[Problem details] Exactly as written, restate the material below from its first line through the line containing "raises the other.", and stop there.

[Extracted material]

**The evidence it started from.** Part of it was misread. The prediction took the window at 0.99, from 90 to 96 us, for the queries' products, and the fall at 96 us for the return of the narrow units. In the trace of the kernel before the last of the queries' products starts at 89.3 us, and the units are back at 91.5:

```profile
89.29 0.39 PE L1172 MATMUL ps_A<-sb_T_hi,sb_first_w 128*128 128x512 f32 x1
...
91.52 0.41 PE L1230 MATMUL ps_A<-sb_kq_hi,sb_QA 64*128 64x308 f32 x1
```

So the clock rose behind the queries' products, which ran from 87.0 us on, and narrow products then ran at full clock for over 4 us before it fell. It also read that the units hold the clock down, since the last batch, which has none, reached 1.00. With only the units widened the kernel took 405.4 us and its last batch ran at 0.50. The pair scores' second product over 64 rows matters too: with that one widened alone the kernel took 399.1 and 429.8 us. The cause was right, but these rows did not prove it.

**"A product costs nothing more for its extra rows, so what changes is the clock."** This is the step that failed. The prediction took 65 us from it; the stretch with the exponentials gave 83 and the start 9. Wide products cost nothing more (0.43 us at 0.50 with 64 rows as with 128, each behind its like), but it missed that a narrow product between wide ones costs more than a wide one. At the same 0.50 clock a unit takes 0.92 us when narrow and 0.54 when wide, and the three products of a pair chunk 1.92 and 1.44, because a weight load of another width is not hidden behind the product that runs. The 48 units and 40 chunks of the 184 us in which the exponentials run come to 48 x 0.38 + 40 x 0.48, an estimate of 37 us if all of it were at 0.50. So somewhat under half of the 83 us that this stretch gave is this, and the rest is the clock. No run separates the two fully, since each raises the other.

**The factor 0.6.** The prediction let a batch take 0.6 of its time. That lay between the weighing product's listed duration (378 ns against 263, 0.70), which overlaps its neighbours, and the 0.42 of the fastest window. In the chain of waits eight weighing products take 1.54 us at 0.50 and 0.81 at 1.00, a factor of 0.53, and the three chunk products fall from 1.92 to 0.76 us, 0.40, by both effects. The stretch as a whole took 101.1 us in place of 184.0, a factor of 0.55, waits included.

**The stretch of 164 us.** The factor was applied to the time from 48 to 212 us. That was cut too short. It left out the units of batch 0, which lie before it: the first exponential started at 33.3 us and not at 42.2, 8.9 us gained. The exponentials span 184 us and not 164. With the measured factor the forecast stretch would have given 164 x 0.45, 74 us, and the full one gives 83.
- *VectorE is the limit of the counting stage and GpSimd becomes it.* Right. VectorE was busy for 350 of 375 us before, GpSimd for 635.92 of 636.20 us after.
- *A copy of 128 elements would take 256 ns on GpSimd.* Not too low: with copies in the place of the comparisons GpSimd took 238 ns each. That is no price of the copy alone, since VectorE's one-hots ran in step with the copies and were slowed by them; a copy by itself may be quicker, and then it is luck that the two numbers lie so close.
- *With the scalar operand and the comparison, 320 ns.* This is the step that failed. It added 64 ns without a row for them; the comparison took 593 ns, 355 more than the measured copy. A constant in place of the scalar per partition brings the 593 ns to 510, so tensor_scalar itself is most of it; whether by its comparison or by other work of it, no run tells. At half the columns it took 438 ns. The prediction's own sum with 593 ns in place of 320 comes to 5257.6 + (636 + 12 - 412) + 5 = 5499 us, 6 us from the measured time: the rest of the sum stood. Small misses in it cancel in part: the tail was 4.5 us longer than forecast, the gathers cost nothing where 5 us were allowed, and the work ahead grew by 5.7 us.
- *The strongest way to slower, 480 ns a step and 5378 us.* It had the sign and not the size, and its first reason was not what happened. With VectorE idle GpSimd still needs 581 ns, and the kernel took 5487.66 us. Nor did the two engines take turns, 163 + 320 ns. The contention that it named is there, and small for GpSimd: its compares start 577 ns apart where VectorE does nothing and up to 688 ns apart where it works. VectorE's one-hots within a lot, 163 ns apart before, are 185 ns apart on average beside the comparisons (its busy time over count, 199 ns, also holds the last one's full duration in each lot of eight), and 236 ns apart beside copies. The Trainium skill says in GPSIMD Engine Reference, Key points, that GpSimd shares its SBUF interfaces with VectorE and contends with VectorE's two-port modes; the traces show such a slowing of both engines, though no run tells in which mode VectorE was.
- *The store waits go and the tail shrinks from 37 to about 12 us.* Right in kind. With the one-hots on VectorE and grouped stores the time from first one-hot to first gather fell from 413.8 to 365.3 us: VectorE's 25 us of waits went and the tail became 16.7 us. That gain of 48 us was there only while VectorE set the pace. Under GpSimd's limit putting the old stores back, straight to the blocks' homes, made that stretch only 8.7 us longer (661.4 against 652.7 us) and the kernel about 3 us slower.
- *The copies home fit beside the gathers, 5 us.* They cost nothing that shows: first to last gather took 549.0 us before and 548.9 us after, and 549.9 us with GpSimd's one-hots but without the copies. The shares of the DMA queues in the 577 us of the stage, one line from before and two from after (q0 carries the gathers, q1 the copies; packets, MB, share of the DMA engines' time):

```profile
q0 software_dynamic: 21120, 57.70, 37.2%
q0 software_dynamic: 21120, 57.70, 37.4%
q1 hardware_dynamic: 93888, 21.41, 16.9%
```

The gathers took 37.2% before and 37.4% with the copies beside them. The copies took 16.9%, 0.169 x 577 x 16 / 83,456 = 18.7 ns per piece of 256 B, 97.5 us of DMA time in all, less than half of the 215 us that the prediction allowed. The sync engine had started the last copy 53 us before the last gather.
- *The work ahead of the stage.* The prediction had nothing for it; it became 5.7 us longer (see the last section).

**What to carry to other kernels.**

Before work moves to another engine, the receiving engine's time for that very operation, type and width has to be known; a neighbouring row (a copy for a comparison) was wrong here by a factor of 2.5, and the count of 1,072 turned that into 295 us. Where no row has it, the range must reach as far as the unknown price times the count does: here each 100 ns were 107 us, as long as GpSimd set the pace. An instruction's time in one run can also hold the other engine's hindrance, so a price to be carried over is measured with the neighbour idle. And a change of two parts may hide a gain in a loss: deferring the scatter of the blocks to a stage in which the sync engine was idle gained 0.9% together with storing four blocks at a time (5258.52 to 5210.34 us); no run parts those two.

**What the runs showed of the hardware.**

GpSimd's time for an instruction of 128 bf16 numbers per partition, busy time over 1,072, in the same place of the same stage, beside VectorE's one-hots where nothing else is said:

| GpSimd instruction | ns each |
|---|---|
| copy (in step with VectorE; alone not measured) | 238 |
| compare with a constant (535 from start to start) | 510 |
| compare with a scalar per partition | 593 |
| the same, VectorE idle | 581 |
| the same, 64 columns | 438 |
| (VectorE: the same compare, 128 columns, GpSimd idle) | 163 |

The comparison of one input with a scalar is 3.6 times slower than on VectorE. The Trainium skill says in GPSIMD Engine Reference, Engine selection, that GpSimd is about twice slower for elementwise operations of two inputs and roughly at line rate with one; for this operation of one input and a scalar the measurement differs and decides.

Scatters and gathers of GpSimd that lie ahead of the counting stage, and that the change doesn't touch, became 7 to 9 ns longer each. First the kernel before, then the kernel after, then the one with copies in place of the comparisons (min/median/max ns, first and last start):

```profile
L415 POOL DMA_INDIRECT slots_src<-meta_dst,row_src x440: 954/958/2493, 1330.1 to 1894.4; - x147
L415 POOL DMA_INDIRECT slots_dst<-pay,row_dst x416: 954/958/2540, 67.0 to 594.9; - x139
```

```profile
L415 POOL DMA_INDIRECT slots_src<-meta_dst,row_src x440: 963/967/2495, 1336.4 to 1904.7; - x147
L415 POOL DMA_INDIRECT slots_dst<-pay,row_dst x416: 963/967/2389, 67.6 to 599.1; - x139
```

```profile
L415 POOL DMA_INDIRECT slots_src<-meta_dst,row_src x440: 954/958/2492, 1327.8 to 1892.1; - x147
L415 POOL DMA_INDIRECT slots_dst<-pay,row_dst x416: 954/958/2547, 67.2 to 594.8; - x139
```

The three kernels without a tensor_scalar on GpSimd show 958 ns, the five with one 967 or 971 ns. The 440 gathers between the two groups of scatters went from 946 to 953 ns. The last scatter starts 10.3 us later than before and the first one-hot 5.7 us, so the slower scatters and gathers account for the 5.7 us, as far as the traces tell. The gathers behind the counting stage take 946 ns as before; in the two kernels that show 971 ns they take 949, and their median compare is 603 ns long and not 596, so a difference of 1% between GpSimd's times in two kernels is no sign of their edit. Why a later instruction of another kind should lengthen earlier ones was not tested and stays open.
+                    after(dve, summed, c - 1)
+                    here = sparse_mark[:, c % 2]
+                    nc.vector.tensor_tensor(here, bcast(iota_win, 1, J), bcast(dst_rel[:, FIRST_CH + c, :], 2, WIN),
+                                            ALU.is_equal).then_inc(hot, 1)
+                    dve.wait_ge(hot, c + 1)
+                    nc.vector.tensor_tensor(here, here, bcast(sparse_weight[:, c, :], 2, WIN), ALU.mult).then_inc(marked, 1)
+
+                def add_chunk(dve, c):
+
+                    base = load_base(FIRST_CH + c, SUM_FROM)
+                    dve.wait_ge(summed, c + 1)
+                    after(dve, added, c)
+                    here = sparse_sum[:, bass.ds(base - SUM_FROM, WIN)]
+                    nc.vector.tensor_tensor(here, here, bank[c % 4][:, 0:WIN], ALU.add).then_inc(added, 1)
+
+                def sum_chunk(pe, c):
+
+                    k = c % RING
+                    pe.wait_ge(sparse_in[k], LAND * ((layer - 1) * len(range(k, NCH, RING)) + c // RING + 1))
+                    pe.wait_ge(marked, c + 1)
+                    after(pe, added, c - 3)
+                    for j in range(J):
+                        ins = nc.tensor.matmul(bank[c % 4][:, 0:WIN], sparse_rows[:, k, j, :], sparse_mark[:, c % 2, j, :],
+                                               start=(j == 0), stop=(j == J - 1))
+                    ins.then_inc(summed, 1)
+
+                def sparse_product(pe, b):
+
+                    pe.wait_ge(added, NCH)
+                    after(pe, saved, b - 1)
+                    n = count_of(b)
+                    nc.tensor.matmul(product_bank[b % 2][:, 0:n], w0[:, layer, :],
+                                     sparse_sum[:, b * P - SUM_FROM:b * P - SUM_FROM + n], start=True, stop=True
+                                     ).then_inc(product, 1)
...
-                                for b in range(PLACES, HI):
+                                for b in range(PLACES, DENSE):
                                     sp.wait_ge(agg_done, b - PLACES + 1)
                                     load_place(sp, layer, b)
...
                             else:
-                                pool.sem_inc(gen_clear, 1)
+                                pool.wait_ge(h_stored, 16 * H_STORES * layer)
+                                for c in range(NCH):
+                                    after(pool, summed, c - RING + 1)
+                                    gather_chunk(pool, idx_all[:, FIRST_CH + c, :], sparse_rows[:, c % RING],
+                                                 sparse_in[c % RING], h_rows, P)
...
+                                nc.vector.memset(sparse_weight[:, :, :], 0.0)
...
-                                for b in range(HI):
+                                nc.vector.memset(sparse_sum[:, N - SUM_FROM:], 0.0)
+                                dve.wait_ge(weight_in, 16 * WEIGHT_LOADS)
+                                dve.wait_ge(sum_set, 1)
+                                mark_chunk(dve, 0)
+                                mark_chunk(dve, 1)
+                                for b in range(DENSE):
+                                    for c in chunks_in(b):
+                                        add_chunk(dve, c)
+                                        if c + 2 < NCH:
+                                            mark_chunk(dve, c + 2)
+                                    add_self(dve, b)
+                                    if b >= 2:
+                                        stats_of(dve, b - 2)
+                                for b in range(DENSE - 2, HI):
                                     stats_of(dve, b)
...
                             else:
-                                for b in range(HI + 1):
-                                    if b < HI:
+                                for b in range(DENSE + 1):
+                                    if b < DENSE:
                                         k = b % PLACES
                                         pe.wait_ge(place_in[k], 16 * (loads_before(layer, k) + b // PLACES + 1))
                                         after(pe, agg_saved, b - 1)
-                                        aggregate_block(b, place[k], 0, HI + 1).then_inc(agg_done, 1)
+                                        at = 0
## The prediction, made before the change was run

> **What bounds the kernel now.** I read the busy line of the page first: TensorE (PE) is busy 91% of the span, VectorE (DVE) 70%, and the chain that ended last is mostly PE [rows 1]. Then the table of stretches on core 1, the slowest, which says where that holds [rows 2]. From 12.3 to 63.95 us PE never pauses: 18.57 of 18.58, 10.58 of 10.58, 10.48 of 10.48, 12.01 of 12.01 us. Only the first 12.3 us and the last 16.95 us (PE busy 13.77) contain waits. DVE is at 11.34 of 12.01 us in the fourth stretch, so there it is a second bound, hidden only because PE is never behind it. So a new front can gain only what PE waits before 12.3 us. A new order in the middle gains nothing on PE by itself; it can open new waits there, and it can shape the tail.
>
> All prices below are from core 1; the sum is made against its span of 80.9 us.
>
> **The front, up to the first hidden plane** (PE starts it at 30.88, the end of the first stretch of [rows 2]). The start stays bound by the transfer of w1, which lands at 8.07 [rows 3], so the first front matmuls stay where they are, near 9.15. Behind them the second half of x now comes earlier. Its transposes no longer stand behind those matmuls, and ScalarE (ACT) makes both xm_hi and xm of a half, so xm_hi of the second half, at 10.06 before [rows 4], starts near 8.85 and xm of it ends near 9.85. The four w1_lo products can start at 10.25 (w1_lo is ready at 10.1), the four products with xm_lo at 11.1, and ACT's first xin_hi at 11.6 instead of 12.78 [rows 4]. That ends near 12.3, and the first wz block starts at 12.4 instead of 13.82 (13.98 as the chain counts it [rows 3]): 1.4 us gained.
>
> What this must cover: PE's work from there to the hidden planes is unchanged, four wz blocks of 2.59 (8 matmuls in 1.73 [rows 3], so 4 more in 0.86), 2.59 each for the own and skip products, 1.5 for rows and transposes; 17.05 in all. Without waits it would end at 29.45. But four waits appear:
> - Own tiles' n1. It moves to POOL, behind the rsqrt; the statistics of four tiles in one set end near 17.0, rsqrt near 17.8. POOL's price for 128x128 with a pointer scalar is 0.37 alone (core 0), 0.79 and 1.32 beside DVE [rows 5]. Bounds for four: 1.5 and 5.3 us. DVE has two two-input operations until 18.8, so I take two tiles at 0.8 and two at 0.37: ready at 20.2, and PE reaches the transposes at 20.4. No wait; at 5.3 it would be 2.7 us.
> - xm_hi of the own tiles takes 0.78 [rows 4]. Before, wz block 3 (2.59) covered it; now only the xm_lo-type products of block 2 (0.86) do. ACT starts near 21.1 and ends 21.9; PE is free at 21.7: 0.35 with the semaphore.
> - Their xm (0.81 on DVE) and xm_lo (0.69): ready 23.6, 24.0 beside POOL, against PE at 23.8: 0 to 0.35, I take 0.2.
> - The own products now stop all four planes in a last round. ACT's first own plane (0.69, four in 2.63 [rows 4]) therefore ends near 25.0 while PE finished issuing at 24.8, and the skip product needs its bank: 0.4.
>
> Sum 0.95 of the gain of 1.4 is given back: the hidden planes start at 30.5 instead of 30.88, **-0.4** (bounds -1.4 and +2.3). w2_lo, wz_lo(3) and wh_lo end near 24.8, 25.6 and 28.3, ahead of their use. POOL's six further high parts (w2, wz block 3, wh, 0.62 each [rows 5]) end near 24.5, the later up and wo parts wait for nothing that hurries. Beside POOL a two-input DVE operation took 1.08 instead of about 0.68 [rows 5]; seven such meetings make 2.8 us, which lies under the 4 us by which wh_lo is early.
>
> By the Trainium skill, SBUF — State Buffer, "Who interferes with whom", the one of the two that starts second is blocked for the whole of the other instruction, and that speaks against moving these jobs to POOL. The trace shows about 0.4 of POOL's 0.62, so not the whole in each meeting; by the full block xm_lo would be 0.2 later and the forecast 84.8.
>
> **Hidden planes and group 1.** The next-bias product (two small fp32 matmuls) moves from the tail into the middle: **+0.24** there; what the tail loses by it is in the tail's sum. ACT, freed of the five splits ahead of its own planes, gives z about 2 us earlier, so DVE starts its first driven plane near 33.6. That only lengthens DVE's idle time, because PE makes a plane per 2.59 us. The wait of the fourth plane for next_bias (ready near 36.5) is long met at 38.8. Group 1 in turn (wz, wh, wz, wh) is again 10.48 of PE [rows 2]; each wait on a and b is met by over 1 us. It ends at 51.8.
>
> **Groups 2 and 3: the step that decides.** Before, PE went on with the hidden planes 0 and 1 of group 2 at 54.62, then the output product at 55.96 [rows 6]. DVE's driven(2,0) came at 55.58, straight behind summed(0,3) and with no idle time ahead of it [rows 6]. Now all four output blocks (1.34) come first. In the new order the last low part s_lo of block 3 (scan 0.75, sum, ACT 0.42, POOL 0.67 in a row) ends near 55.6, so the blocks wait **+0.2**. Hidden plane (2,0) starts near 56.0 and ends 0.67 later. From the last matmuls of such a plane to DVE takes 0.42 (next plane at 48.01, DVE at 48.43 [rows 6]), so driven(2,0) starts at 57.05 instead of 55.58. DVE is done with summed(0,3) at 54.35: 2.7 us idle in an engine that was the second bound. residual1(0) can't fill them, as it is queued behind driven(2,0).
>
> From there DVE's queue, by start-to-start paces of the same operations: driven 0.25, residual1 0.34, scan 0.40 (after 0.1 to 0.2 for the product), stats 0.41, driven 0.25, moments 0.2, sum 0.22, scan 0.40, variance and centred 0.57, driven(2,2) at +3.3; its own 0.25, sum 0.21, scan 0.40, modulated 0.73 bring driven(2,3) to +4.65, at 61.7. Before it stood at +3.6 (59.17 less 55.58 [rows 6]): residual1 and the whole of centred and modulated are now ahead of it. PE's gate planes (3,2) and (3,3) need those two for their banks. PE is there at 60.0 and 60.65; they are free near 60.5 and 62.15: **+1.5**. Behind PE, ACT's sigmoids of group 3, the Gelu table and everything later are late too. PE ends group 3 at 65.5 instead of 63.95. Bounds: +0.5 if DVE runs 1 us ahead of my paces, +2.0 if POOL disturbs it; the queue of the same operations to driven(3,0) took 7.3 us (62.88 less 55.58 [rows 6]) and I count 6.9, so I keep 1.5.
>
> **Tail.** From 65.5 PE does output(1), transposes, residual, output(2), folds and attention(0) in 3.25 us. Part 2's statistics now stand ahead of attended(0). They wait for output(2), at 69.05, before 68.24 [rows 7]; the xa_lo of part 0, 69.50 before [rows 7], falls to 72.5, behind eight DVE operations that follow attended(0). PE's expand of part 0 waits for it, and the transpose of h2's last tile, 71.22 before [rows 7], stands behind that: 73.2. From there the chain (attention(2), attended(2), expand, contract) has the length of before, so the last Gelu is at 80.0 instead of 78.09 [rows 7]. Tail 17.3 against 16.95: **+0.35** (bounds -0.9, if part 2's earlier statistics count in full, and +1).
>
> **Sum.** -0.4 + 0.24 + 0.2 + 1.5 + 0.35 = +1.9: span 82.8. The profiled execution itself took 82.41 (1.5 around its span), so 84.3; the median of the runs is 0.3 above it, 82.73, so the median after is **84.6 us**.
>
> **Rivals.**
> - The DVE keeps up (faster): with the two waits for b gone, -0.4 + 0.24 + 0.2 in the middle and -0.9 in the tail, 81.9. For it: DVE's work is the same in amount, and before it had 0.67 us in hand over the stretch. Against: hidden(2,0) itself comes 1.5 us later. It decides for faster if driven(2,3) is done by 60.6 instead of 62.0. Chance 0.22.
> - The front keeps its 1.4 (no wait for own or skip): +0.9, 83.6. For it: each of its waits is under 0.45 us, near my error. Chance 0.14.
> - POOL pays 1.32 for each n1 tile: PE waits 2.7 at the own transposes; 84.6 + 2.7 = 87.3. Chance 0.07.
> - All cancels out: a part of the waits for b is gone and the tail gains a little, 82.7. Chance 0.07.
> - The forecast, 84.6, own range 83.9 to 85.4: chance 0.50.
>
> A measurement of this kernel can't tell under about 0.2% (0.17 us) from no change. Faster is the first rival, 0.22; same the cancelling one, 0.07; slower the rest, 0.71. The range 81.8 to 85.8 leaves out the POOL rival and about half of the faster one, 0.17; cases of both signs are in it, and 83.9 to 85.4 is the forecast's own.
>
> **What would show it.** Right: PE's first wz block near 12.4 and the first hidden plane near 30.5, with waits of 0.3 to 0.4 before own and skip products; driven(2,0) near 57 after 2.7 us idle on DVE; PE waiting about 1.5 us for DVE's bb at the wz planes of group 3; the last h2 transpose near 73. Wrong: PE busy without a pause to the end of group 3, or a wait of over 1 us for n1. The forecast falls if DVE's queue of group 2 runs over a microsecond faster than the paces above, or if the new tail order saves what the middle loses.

[Solution to this task]
**The evidence it started from.** Part of it was misread. The prediction took the window at 0.99, from 90 to 96 us, for the queries' products, and the fall at 96 us for the return of the narrow units. In the trace of the kernel before the last of the queries' products starts at 89.3 us, and the units are back at 91.5:

```profile
89.29 0.39 PE L1172 MATMUL ps_A<-sb_T_hi,sb_first_w 128*128 128x512 f32 x1
...
91.52 0.41 PE L1230 MATMUL ps_A<-sb_kq_hi,sb_QA 64*128 64x308 f32 x1
```

So the clock rose behind the queries' products, which ran from 87.0 us on, and narrow products then ran at full clock for over 4 us before it fell. It also read that the units hold the clock down, since the last batch, which has none, reached 1.00. With only the units widened the kernel took 405.4 us and its last batch ran at 0.50. The pair scores' second product over 64 rows matters too: with that one widened alone the kernel took 399.1 and 429.8 us. The cause was right, but these rows did not prove it.

**"A product costs nothing more for its extra rows, so what changes is the clock."** This is the step that failed. The prediction took 65 us from it; the stretch with the exponentials gave 83 and the start 9. Wide products cost nothing more (0.43 us at 0.50 with 64 rows as with 128, each behind its like), but it missed that a narrow product between wide ones costs more than a wide one. At the same 0.50 clock a unit takes 0.92 us when narrow and 0.54 when wide, and the three products of a pair chunk 1.92 and 1.44, because a weight load of another width is not hidden behind the product that runs. The 48 units and 40 chunks of the 184 us in which the exponentials run come to 48 x 0.38 + 40 x 0.48, an estimate of 37 us if all of it were at 0.50. So somewhat under half of the 83 us that this stretch gave is this, and the rest is the clock. No run separates the two fully, since each raises the other.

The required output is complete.